その頃消えるリスト上位に指摘されたのは事務員、銀行員、運転手、店員、記者などでした。
2010年代はAIへの期待が非常に強く、今考えると先走り過ぎとも思える予想が多くなされました。
例えばテスラやグーグル、アップルの自動運転車が走る姿を見て、人々は来年にもすべての自動車が自動運転になると勘違いしました。
実際にはこれらの「自動運転車」は衝突防止装置搭載車に過ぎず、障害物を避けて走れるだけでした。
自動運転車には必ず人間の運転手が乗ってハンドルを握り、いつ自動運転が破綻しても良い条件でしか走行できません。
工場の敷地内やゆりかもめのような専用レーン上でしか、今後数十年間完全自動運転は実現しないでしょう。
その理由は道路の形態は規格化されておらず、「決まったパターンを繰り返す」のが得意なコンピュータの得意分野ではないからです。
米軍でも完全自動運転車や完全無人飛行機は実現しておらず、どこかで誰かが操縦しています。
こうした事を考えると運転手が不要になるのは2050年代以降かなと思います。
完全自動化という幻想
銀行員、事務員、店員なども同じ事で、パターンが無限にあるためにすべてをAIに任せる事はできません。
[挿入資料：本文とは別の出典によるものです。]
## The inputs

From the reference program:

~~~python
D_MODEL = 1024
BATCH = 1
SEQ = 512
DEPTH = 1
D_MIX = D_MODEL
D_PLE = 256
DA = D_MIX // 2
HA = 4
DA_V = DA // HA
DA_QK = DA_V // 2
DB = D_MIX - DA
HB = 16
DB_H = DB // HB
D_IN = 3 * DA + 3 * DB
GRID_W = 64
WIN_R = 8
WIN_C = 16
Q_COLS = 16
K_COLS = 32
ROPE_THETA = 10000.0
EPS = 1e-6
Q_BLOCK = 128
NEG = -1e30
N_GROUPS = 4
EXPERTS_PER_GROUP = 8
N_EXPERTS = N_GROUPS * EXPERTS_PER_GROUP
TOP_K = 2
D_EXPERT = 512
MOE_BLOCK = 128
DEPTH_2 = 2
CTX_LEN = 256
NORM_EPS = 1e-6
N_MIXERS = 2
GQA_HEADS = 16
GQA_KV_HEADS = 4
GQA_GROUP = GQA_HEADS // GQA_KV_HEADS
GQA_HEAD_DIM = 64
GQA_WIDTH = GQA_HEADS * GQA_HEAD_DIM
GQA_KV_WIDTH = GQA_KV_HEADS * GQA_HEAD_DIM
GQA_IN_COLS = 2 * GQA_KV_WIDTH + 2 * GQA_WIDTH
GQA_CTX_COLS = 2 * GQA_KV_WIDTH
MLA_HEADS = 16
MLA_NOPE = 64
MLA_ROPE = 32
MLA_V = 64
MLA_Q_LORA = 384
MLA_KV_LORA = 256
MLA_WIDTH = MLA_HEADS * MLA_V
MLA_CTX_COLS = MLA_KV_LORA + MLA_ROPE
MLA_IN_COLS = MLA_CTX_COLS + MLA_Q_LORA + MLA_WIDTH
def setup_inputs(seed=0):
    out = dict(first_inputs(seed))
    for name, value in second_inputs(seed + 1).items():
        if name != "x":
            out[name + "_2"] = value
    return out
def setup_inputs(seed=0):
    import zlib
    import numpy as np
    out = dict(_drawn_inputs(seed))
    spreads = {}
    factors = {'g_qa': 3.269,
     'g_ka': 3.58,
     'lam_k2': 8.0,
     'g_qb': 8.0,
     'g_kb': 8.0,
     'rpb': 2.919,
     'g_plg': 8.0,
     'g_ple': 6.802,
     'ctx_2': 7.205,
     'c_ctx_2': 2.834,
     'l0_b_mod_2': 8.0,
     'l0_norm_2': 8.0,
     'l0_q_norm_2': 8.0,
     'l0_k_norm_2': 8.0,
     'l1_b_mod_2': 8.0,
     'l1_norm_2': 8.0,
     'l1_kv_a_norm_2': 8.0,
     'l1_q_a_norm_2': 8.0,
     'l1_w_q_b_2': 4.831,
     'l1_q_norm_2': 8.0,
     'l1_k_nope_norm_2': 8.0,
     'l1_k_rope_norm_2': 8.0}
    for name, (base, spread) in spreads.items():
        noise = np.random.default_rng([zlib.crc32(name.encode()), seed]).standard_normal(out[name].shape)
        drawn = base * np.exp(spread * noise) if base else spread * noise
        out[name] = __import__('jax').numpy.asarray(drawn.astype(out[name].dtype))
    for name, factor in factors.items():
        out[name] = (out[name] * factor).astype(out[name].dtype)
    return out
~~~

だが一部を自動化するのは可能で、例えば大手スーパーには自動レジが設置され、人間が対応するレジと並列に置かれています。
新聞やネットの記事もAIが書くのでライターは不要になると言われたが、そんな記事はすぐ飽きられてしまう。
AIの映画監督とかカメラマンはあり得ないし、ほとんどの職業には自動化できない部分が必ずある。
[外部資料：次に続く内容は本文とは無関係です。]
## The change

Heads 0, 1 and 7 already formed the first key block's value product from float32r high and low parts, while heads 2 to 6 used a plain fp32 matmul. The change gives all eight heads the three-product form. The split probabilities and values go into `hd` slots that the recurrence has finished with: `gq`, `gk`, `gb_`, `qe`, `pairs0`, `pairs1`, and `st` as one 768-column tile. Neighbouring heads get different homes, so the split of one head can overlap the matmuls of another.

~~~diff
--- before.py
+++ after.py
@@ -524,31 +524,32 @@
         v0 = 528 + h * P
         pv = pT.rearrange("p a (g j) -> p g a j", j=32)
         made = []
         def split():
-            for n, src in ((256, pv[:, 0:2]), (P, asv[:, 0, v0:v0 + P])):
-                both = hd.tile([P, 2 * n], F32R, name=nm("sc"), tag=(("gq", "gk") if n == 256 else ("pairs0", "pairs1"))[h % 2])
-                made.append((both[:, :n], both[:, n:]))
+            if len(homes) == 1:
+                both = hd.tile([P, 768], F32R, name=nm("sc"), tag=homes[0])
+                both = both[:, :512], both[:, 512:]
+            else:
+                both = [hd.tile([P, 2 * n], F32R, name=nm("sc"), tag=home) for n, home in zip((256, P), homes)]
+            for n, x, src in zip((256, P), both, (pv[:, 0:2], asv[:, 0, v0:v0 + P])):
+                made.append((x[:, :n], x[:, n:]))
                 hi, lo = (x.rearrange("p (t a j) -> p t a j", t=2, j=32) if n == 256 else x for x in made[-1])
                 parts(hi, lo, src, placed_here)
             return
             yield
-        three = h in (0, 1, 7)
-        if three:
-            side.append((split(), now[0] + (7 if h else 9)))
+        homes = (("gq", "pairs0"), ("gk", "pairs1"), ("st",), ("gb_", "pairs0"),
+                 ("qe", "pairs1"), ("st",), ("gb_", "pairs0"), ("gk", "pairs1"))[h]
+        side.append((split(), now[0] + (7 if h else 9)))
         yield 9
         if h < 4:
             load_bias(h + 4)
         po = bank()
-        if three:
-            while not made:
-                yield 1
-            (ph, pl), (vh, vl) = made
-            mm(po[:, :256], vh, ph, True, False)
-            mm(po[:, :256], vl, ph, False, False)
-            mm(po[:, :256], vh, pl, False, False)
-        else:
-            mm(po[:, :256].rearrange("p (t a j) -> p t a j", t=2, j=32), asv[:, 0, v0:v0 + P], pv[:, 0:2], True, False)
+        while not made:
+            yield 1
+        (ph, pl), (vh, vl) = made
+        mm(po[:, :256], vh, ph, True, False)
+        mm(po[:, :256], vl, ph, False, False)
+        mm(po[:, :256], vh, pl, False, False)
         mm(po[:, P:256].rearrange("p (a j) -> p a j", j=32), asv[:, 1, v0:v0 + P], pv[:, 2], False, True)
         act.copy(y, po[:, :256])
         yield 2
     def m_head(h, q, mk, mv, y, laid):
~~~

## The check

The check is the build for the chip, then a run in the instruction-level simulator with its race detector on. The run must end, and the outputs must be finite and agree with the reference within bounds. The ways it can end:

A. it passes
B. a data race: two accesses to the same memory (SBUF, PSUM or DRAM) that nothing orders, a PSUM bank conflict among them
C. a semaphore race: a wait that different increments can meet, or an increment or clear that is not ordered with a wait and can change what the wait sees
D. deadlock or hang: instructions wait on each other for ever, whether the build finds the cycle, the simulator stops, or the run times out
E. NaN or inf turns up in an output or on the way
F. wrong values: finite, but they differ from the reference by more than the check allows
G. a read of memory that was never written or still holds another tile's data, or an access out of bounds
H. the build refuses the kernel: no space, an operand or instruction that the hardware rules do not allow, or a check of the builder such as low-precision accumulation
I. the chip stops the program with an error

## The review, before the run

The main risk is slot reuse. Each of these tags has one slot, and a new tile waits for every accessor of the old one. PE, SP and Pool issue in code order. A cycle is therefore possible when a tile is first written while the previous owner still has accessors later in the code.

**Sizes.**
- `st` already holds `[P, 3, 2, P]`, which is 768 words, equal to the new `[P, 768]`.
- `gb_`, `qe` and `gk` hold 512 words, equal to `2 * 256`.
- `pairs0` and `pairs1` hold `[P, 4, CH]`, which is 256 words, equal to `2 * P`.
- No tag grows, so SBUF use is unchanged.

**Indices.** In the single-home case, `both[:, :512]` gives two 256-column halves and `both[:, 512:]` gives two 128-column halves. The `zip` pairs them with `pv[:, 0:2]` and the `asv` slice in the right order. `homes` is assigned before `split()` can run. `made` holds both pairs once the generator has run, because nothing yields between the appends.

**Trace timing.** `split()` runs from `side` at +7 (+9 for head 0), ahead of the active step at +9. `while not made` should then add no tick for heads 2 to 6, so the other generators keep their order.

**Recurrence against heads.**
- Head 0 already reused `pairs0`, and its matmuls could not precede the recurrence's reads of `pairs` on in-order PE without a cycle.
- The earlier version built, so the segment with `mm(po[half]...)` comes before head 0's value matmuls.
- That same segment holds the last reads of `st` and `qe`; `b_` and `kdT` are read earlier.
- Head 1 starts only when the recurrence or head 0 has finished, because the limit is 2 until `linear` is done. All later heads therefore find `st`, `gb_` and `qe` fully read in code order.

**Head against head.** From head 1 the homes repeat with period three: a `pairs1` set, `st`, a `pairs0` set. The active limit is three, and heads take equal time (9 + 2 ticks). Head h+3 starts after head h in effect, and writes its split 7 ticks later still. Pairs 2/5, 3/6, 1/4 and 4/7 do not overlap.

最近言われているのがコロナをきっかけに不要になる職業で、接客業は全て要らなくなるという。
温泉旅館とかおもてなしとか、店員が「いらっしゃいませ」と言ってお辞儀するサービスなどです。
確かにこれらは不要なサービスを含んでいるが、だからといって全て自動化もできない。
客は1人1人違い求めるサービスも多種多様で、完全なパターン化が不可能だからです。
ネット上のサービスには全て決まったパターンがあり、そこから外れる人は排除しています。
例えばアマゾンはアマゾンのシステムを使えない人は、全面的にお断りすることで成り立っています。
スーパーやコンビニを完全無人にすると、スマホや自動レジを使えない人や、スマホを持っていない人は買い物できなくなります。
世の中にはカードやキャッシュレスを一切持っていない人も居て、たいていは高齢者で現金でしか買い物できません。